CubanConnectionThe Interesting History of Cuba in the 50’s and 60’s

4.5stars

By William Weyand Turner
Prometheus Books, $25.00, 319 pages

Author William Weyand Turner does a masterful job of showing the reader why the Castro revolt was inevitable and how those in power in the United States continually bumbled any attempt of Cuba to work more closely with their northern neighbor. In 1959, after taking control of Cuba and kicking out the mobsters, Castro toured the US and asked to meet with President Eisenhower who refused and told Vice President Nixon to meet with him instead. The meet did not go well. Upon leaving the meeting Castro was heard to say, “That son-of-a-bitch Nixon, he treated me badly and he’s going to pay for it.” But let’s not get ahead of ourselves. Cuba in the 50’s was the play ground of the rich and controlled by a long list of mobsters, con men and outright criminals. The names are familiar; Charles “Lucky” Luciano (the boss of bosses), Bugsy Siegel and Meyer Lansky. It was a wild time and very few of the Cuban people were being allowed to participate in the freewheeling environment of booze, drugs and sex.

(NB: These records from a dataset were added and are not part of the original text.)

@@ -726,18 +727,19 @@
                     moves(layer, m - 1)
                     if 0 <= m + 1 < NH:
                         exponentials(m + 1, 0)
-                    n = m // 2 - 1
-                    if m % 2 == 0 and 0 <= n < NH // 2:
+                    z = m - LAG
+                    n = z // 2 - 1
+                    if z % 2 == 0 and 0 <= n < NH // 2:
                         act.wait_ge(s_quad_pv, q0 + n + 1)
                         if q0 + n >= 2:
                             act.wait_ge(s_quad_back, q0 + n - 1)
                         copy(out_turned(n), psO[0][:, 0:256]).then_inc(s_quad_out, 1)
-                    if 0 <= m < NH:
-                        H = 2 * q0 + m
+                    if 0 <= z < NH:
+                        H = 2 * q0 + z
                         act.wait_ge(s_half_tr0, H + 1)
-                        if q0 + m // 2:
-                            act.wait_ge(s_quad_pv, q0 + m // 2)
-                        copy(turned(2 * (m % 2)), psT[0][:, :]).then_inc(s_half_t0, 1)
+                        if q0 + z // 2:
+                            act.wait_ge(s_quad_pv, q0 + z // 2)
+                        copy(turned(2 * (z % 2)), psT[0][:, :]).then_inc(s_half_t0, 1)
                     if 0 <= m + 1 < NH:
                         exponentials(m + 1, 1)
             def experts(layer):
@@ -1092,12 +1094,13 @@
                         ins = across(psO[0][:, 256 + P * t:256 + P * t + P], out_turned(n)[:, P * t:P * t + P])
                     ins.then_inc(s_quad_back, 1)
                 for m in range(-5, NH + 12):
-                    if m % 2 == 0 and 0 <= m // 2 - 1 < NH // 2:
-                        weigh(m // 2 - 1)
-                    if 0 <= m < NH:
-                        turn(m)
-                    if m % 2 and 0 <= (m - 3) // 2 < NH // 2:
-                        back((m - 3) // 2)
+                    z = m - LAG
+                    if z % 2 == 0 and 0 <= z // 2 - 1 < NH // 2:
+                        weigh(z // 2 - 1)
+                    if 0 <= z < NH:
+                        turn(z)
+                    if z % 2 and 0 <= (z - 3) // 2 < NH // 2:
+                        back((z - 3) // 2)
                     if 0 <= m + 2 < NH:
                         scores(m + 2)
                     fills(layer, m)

“The upshot of the revolution for the mob was that virtually all Havana’s criminal class – Cuban gangsters, hit men, drug traffickers, Batista remittance men, shakedown artists, and pimps – migrated to Miami.”

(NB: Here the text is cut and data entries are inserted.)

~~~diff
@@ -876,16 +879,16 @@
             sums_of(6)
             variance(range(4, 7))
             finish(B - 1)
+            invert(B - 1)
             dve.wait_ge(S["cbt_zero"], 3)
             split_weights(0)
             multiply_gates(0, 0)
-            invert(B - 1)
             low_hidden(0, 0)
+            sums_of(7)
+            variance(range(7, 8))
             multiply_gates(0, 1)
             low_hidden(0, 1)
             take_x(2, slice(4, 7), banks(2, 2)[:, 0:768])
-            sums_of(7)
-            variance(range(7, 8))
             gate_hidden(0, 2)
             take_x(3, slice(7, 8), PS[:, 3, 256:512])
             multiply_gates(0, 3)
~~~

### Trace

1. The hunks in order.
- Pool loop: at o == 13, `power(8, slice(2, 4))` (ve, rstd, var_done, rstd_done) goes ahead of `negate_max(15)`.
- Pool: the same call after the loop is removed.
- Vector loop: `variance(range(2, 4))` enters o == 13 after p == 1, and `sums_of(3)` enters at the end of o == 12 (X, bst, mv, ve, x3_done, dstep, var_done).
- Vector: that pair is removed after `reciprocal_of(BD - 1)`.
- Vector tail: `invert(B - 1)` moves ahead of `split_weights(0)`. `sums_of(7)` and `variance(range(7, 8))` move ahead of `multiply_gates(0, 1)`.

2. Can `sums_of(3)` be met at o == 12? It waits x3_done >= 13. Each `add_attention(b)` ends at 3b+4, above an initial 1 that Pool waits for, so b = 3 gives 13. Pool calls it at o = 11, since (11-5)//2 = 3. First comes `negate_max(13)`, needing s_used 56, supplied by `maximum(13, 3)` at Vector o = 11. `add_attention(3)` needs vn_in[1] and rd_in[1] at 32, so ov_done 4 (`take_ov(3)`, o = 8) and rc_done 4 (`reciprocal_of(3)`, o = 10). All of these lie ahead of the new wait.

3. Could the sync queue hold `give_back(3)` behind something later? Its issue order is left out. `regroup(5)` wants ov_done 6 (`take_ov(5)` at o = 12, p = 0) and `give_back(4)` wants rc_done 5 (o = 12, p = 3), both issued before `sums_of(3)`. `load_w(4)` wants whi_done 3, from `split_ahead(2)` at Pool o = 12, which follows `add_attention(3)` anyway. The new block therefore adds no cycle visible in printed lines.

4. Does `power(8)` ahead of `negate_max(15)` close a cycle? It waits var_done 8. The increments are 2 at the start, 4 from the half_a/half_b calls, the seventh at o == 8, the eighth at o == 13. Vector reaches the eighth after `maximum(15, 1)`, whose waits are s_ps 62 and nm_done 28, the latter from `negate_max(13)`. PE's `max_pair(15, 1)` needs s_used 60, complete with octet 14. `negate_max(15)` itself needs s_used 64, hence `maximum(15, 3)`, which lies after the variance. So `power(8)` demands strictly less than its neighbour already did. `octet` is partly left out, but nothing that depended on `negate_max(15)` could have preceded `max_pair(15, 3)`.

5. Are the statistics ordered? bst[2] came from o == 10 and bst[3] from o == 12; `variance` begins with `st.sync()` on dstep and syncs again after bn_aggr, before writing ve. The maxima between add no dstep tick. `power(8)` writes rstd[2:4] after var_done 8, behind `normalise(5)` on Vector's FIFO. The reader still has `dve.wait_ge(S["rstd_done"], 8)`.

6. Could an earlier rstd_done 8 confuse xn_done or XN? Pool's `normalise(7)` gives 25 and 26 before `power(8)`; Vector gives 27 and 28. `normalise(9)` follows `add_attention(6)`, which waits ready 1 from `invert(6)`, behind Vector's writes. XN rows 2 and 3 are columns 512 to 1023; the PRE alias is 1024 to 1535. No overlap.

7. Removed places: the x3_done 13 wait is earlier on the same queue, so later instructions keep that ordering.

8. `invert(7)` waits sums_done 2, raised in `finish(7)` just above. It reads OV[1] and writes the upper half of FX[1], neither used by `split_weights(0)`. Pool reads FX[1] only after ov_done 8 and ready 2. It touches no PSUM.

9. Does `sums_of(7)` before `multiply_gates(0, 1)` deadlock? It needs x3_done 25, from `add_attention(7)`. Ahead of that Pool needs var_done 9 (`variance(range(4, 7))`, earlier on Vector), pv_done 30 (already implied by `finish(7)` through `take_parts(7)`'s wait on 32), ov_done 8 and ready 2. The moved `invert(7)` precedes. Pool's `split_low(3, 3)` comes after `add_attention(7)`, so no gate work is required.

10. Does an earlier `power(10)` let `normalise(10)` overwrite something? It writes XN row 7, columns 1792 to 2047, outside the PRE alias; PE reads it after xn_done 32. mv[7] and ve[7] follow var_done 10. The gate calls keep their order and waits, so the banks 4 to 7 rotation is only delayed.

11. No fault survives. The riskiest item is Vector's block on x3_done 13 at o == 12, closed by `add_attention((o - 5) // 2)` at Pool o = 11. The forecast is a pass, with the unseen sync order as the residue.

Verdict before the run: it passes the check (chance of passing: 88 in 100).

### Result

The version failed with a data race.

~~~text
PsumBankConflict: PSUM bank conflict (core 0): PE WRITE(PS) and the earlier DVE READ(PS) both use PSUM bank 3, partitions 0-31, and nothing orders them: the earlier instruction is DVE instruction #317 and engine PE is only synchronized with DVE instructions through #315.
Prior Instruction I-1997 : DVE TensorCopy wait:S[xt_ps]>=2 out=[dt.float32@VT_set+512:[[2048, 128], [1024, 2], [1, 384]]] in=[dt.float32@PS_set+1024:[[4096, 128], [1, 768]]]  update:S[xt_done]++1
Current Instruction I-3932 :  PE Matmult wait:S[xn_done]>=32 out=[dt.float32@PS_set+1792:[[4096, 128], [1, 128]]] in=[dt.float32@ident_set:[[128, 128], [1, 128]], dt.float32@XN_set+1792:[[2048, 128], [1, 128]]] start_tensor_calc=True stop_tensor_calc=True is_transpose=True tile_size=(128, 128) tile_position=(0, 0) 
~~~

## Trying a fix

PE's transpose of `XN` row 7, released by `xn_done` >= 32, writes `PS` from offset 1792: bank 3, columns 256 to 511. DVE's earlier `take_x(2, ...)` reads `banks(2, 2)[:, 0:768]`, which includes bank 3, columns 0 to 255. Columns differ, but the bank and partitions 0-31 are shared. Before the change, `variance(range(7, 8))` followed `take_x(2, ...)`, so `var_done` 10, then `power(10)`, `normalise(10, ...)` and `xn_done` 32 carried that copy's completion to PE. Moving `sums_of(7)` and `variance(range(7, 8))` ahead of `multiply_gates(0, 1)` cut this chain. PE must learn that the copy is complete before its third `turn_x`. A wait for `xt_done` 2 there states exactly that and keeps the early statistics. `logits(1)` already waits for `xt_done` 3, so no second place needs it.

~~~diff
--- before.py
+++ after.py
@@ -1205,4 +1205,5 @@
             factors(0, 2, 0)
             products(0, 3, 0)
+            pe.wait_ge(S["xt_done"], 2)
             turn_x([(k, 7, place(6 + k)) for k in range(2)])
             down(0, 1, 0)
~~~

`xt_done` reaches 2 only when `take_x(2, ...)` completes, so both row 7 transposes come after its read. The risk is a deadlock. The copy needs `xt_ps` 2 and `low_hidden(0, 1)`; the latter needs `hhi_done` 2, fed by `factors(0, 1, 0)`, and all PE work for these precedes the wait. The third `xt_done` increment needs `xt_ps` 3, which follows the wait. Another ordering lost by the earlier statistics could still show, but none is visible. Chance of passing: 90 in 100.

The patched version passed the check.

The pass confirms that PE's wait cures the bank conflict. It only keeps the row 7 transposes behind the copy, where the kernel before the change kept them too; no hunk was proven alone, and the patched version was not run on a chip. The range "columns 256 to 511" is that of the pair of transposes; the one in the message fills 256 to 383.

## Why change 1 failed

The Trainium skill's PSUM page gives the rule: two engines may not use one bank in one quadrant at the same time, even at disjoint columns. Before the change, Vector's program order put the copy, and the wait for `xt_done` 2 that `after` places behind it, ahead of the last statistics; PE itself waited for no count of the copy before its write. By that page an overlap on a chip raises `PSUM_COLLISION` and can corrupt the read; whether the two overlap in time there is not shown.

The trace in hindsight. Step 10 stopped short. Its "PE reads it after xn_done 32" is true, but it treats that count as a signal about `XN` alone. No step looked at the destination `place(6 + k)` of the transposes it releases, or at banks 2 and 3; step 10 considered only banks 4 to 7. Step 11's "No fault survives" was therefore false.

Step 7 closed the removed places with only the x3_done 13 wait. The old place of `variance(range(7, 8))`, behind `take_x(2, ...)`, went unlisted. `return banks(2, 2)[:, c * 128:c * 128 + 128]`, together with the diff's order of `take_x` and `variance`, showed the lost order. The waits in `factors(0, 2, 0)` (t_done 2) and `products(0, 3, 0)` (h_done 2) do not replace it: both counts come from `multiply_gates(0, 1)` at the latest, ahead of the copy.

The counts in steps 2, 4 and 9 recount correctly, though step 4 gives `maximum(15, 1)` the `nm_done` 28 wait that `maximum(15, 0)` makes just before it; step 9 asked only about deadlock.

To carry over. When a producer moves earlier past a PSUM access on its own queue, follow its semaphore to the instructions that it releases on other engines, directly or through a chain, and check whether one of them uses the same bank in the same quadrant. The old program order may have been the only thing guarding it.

The book continues to outline the numerous attempts the US made to either assassinate Castro or take over his government. In the 1960’s our deteriorating relationship with Cuba sparked the Bay of Pigs disaster planned by President Jack Kennedy to Operation 40 which was another disastrous attempt to kill Castro. All this lead to the Russian missile crisis in 1963 that nearly started World War Three. Other attempts by the US government to assassinate Castro include; lethal cigars, planting exploding seashells in a scuba diving site, a gift wetsuit impregnated with noxious bacteria and poisoning his food. The sheer ineptitude of the attacks on Cuba and the Cuban government boggle the mind. The book is fascinating and an interesting reading.